It turns out, of course, that Johnson is right all along -- the kid was actually an accomplice to the killing. Not only is Raydor not present when Asst Chief Pope lauds Johnson and her team for not only bringing justice, but easing the pain of the fallen officers' families, the final scene between Raydor and Johnson has Raydor brining a verbal knife to a gunfight, as Johnson argues that Raydor's unit's very existence is bad for cops by making them hesitate to defend themselves when needed, while Raydor's only response is to point out that, even with her unit, the city paid out $70 million in fines and was required to release hundreds of alleged criminals because of police abuses.

(Interestingly enough, though, Raydor's argument may be better than I gave it credit for -- she mentions the 'Rampart case', which I assumed was a made-up event, but was in fact a near-legendary police corruption case which inspired the TV series "The Shield". Still, for the purposes of this scenario, none of the officers involved possessed even a whiff of corruption, making the specific argument moot for the purpose of defending herself against the charge that Raydor herself was somehow complicit in the officers' deaths. At least the writers portrayed her as being in uniform to attend the funeral of the slain officers.)

So much for examples.

It's pretty easy to see how a group of officers, summoned to the scene of an alleged break-in, might find themselves unconsciously falling back on their shared 'what are you doing, we're the good guys' social construction of reality when confronted by a mouthy black man who claims he's simply standing in his own house.
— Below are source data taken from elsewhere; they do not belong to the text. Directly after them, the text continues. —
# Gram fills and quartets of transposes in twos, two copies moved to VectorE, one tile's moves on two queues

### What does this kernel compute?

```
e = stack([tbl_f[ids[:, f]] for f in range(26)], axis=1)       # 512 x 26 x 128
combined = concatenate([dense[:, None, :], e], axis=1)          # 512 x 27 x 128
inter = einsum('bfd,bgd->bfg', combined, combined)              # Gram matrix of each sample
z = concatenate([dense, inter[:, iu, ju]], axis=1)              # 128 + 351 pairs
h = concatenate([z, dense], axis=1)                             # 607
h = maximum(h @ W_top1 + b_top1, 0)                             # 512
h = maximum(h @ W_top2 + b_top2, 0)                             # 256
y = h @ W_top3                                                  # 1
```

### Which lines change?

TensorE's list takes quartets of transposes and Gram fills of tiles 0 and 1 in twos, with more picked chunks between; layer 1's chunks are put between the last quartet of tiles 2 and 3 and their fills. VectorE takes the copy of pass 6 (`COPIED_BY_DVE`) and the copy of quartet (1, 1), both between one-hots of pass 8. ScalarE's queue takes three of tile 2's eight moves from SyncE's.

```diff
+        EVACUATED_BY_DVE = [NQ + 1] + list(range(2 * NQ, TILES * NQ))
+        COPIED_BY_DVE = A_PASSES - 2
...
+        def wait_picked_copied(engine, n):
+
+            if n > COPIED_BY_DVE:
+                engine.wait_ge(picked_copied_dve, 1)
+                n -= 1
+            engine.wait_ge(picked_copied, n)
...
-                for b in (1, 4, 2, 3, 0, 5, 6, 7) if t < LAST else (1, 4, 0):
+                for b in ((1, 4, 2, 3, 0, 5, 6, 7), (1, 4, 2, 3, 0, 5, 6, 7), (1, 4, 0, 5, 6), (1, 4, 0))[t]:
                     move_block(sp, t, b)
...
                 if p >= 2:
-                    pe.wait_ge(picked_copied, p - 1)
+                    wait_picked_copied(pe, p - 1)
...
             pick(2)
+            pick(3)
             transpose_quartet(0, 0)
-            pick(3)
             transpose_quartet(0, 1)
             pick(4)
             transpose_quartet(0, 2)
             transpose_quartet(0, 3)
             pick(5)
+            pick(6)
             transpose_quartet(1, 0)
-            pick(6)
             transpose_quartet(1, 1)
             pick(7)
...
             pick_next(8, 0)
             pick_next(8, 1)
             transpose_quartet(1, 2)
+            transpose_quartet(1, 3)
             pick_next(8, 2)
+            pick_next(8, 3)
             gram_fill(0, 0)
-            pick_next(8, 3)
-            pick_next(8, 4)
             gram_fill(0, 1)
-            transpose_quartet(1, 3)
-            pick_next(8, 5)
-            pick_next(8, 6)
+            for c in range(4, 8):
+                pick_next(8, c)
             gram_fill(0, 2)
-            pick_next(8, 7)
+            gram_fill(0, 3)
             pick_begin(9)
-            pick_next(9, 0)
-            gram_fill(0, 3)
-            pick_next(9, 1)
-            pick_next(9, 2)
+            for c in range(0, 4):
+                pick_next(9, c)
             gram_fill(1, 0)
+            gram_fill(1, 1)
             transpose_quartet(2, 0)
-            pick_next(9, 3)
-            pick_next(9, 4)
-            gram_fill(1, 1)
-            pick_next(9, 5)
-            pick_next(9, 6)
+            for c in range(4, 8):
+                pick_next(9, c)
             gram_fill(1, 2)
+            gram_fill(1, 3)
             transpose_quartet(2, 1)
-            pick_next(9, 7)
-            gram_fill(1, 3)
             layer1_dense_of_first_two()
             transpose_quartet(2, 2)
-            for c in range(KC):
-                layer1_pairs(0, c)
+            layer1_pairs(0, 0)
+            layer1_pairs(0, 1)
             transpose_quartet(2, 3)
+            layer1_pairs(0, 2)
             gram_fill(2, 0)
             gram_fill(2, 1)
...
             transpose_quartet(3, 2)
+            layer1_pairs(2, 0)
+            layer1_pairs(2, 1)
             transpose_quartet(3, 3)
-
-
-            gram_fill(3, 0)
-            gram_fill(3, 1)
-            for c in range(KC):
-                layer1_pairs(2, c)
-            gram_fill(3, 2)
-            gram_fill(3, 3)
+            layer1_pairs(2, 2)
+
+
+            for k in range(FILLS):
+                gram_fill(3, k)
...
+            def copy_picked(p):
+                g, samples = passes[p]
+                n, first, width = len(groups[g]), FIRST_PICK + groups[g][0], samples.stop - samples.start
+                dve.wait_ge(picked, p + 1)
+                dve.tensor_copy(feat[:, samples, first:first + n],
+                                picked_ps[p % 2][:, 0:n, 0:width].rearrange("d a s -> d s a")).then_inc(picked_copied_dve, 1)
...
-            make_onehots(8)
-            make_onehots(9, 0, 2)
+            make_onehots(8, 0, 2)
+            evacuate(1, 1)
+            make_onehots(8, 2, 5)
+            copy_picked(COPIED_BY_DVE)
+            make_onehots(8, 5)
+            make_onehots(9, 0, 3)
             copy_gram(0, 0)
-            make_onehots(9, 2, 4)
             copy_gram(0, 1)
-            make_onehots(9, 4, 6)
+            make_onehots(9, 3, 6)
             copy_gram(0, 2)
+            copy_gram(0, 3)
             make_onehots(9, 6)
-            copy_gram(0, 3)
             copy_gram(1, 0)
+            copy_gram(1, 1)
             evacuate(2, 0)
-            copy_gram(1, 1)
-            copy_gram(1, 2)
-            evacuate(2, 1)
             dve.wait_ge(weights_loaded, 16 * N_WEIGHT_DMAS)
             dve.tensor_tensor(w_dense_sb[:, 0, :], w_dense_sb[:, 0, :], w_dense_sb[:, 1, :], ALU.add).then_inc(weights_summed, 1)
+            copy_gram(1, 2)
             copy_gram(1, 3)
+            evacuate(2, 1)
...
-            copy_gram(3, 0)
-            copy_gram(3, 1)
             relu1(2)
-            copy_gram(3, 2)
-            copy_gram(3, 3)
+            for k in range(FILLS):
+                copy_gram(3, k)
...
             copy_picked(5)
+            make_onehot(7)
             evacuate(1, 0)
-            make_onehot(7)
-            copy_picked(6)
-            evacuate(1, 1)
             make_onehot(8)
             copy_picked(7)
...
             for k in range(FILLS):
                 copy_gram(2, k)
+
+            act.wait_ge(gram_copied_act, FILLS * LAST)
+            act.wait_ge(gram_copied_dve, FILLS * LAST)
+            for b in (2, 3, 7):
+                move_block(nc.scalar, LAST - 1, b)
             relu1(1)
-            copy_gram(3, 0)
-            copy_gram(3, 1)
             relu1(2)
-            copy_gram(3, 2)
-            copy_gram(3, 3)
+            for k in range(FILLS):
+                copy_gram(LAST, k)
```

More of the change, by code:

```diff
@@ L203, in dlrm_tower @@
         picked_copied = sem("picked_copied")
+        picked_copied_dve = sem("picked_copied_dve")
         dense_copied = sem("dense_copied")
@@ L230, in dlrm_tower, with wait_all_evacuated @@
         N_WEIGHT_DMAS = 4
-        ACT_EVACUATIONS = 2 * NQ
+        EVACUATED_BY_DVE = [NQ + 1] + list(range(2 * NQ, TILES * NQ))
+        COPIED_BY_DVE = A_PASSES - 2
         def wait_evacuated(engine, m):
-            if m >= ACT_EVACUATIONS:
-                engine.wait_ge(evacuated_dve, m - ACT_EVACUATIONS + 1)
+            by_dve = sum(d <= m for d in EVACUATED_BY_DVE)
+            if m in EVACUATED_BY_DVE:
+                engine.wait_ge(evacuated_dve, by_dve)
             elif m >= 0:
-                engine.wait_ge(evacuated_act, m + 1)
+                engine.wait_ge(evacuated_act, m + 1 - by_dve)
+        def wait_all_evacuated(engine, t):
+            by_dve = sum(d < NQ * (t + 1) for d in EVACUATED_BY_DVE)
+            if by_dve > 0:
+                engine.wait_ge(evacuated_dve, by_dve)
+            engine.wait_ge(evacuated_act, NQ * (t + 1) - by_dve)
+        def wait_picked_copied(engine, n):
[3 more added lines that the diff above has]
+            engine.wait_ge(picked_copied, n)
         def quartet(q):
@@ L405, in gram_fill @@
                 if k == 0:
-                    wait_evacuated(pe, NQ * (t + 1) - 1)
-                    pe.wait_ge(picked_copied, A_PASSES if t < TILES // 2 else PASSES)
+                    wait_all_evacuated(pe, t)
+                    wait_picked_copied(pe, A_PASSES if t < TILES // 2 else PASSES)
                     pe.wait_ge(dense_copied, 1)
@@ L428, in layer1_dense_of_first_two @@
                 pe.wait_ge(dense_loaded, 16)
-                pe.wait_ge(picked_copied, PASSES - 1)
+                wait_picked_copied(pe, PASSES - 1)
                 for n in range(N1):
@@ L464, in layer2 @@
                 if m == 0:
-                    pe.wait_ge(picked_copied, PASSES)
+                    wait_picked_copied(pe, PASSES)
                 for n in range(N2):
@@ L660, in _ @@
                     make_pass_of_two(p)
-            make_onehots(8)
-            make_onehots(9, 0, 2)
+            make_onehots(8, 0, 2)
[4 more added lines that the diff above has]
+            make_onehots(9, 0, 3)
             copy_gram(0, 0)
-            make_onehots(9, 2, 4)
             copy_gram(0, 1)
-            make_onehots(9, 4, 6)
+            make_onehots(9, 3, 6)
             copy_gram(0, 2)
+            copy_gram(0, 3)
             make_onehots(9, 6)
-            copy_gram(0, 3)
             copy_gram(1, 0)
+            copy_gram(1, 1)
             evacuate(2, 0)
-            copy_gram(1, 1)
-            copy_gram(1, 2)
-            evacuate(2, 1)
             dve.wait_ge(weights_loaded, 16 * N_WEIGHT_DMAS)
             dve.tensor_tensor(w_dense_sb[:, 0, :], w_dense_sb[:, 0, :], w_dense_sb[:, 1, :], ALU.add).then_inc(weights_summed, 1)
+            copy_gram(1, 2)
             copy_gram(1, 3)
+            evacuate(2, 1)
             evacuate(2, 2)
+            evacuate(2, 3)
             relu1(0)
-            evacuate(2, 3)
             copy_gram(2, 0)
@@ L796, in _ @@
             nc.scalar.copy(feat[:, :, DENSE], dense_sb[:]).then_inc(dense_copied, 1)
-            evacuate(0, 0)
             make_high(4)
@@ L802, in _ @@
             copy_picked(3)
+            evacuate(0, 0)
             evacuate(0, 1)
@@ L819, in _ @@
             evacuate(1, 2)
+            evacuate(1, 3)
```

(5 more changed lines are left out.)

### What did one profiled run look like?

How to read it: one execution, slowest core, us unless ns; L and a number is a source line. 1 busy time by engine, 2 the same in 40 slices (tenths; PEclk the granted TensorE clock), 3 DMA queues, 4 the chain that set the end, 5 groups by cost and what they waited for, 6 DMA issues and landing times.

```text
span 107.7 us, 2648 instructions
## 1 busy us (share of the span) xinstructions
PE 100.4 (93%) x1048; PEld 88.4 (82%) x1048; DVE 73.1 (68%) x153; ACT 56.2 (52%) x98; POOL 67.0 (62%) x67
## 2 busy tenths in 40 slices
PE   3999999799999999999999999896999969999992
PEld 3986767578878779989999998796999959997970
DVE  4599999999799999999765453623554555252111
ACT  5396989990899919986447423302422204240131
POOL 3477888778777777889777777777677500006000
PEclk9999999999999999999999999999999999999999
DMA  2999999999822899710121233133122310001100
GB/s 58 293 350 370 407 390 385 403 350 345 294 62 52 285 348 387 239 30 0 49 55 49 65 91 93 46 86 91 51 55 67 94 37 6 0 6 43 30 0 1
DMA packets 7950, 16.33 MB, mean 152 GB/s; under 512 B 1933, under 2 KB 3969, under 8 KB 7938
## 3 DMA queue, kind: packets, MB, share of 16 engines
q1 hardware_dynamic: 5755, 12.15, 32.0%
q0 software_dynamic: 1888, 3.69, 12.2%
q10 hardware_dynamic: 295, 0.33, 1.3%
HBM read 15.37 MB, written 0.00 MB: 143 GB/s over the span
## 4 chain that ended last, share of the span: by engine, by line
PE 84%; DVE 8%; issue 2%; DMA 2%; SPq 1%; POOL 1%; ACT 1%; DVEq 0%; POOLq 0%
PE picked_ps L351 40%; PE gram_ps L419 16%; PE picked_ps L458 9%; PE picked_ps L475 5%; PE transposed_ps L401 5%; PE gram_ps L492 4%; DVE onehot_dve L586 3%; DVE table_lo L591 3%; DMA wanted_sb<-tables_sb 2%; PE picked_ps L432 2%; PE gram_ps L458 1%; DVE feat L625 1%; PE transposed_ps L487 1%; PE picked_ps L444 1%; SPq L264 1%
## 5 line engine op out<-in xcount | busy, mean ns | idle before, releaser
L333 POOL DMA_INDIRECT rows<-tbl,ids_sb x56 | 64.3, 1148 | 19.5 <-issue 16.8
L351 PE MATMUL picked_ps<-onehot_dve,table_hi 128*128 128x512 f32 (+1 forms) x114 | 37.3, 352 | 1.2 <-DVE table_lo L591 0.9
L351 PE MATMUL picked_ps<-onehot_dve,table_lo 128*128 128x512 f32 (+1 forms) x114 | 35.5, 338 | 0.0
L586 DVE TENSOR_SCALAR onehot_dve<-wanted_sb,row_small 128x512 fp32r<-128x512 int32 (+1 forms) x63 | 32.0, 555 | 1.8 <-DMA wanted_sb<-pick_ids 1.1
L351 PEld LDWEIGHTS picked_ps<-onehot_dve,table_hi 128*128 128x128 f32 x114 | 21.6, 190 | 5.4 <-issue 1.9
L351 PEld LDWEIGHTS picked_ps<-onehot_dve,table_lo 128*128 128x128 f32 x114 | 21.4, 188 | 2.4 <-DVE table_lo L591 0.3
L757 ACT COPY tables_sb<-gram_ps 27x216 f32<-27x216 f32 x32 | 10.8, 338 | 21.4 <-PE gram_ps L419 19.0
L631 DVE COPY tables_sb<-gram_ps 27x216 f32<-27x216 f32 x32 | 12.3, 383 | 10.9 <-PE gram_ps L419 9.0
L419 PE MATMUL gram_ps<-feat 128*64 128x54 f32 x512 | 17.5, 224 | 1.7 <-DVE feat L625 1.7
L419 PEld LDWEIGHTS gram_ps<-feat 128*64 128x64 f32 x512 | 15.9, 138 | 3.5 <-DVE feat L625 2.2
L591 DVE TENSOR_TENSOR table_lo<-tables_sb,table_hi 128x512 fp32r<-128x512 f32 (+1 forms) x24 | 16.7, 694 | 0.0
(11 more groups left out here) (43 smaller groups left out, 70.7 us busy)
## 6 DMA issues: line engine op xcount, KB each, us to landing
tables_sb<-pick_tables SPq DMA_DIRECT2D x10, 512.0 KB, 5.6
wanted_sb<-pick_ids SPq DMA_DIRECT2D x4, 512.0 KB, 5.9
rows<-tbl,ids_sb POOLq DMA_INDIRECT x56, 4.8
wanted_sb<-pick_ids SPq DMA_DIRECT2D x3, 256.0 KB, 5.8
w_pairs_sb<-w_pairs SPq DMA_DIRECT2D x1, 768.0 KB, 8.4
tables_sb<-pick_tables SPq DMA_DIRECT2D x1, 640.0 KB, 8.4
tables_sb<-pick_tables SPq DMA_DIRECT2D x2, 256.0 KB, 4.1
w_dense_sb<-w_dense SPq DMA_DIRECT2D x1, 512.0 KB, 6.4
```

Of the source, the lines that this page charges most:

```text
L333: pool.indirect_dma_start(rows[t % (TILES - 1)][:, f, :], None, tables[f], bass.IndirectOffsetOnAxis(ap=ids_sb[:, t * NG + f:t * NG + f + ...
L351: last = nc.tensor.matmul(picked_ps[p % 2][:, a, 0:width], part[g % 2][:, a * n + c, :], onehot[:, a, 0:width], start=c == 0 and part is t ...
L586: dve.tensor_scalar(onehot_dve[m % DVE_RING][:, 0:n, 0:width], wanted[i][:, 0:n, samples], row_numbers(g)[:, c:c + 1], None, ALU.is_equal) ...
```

It's a bit harder to understand how this might have contributed to the death of Tyler Heilman, though. Still, I'll point out the following:

- Kasota is not a very large community (population 680 according to the 2000 census)

- Heilman was well-known as a delinquent, with many juvenile and young-adult arrests for vandalism, assault, and underage drinking, making him likely to be well-known by the local community, especially the police

So Deputy Waldron knows Heilman is a 'bad guy'. Then, when Heilman's response to a traffic stop by an unmarked police car is to get out and grapple with Waldron, the situation escalates.
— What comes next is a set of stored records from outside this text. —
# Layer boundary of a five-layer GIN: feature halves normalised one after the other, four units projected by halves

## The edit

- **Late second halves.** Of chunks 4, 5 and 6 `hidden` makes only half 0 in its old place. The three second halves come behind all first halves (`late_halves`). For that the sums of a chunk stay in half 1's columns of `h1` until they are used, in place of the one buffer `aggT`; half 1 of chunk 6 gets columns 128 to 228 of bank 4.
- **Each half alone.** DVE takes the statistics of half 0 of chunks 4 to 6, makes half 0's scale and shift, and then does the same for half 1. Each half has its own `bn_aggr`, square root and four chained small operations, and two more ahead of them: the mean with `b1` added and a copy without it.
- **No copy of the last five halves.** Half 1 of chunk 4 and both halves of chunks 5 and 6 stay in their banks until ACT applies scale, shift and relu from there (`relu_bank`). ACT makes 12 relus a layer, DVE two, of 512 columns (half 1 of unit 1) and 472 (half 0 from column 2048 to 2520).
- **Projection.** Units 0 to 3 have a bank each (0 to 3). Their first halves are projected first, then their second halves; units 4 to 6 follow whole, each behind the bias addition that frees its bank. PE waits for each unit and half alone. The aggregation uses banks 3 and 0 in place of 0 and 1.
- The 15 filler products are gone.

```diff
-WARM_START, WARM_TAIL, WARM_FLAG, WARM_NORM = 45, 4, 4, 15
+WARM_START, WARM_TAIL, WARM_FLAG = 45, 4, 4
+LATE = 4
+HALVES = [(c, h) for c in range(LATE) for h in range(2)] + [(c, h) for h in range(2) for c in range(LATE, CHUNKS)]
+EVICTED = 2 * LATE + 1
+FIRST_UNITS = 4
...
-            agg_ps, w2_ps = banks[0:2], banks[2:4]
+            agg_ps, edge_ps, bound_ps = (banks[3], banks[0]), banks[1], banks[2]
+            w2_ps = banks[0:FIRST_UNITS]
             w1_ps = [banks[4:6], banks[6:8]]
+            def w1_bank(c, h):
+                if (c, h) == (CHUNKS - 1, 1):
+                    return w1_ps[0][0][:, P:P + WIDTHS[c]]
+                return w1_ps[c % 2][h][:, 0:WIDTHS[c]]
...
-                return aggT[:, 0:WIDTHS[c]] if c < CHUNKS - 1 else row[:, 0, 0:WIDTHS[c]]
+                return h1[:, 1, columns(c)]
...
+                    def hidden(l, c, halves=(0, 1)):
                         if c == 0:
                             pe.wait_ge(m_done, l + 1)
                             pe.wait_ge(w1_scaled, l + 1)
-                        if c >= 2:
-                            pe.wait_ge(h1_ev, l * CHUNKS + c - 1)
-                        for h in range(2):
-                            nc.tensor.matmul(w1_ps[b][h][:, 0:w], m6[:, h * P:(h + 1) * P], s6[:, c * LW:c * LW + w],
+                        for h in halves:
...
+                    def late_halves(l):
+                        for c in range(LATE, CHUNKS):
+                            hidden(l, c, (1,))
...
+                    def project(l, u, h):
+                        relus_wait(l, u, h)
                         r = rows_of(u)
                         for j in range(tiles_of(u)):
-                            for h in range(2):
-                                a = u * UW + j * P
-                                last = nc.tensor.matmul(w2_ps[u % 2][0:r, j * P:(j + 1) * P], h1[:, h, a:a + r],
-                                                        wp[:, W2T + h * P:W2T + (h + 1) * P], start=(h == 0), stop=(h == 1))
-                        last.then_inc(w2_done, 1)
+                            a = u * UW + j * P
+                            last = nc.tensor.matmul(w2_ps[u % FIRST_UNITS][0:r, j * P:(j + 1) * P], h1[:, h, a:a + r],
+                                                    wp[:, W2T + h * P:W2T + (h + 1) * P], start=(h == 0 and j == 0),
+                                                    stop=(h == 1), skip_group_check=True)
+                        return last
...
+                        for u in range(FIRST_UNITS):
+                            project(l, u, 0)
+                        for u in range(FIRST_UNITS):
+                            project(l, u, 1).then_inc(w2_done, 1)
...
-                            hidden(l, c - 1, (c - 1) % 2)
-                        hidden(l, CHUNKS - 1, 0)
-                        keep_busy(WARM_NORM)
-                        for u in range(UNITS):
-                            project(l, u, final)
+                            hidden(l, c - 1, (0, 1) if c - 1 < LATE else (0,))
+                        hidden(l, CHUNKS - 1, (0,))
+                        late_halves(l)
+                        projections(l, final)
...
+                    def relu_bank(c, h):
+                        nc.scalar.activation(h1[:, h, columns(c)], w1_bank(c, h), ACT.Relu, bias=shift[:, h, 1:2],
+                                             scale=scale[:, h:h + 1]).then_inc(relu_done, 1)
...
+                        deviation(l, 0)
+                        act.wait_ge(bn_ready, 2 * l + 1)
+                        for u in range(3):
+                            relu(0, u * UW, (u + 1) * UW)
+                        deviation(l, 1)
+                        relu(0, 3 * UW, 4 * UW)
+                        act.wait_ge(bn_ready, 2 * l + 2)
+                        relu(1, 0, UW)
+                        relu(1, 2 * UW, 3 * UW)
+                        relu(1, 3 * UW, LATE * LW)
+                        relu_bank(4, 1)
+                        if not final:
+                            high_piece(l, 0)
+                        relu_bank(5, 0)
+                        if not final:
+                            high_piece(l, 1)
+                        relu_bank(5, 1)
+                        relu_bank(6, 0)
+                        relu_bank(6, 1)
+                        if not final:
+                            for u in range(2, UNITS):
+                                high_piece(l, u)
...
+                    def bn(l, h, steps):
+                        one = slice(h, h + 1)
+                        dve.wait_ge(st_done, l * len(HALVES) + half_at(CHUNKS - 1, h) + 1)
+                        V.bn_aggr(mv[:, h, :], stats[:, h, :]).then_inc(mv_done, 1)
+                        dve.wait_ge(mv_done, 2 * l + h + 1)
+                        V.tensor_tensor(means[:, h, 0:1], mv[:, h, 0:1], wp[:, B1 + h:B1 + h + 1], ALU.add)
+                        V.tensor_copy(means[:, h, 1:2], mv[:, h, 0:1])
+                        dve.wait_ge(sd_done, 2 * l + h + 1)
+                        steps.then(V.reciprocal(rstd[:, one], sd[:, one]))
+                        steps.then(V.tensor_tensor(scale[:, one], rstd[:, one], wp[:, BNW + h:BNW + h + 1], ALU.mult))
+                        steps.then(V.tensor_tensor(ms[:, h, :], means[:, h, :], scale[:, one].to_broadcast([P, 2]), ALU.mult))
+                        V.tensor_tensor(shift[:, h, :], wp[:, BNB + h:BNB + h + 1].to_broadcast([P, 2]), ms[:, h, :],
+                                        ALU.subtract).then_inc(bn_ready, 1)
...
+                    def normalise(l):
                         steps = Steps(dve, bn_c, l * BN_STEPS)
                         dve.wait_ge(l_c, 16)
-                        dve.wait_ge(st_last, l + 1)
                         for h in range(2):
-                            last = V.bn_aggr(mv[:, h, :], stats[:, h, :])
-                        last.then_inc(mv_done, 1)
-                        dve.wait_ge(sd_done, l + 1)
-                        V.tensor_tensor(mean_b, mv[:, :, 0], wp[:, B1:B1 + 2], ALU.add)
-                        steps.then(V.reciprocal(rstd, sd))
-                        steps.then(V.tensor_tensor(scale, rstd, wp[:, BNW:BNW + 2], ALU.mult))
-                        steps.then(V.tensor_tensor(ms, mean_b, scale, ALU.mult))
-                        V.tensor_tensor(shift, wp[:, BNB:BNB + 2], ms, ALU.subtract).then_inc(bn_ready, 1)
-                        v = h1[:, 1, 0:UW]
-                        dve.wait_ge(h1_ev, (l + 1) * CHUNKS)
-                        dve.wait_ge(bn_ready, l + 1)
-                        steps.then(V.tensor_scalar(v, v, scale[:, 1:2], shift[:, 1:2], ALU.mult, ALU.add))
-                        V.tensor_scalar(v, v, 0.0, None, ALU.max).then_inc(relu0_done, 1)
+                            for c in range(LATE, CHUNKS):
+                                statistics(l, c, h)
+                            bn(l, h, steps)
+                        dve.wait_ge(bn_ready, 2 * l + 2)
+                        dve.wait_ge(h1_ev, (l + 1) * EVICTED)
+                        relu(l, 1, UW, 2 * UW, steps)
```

The part we'll probably never know is why Waldron, after Heilman noticed his badge and stopped fighting, came up shooting. It's hard to imagine that as a fully conscious decision, though, so unconscious influences such as culture might well have influenced his actions.

I don't think this culture is going away any time soon. It's been part of police culture for, well, probably as long as there have been police. And popular culture is adopting it, too, as I noted above: police procedurals are among the most popular of shows right now, from CSI to The Closer and all along the spectrum of the various flavors of Law & Order. The crazy thing? Those folks who take the time to look at the 'we're the good guys' culture know it's bullshit, from the sociologists who study how things like the Rampart case came to be, to folks like David Simon, who produced The Wire, probably my favorite cop show of all time. Here's how Simon himself put it in an interview for Slate magazine:

If I had to write a police procedural right now, I'd put a gun to my head. And I really have to say this, even Homicide was prisoner of the form. On shows where the arrest matters, where it's about good and evil, punishing crime, the poor and the rich, the suspect exists to exalt the good guys, to make the Sipowiczs and the Pembletons and the Joe Fridays that much more moral, that much more righteous, that much more intellectualized. It's to validate their point of view and the point of view of society. So you end up with the same stilted picture of the underclass. Either they're the salt of the earth looking for a break, and not at all responsible, or they're venal and evil and need to be punished. That's a good precedent for creating an alienated America

If Simon is right here, and I think he makes a good argument, then this tendency of cops and those who support them to see themselves as the 'good guys', and anybody who opposes or obstructs them as the 'bad guys', then this very attitude is part of the numerous stresses turning America into a divided, partisan, torn, and ultimately broken nation.

Is anybody going to cop to that, though?

ADDENDUM: Ask and ye shall receive, I suppose. "Jack Dunphy" is an LAPD officer who, in this National Review Online article, basically puts it as bluntly as I've seen it put: if the police have a reason to suspect you of wrongdoing, you're a 'bad guy' until you can demonstrate otherwise.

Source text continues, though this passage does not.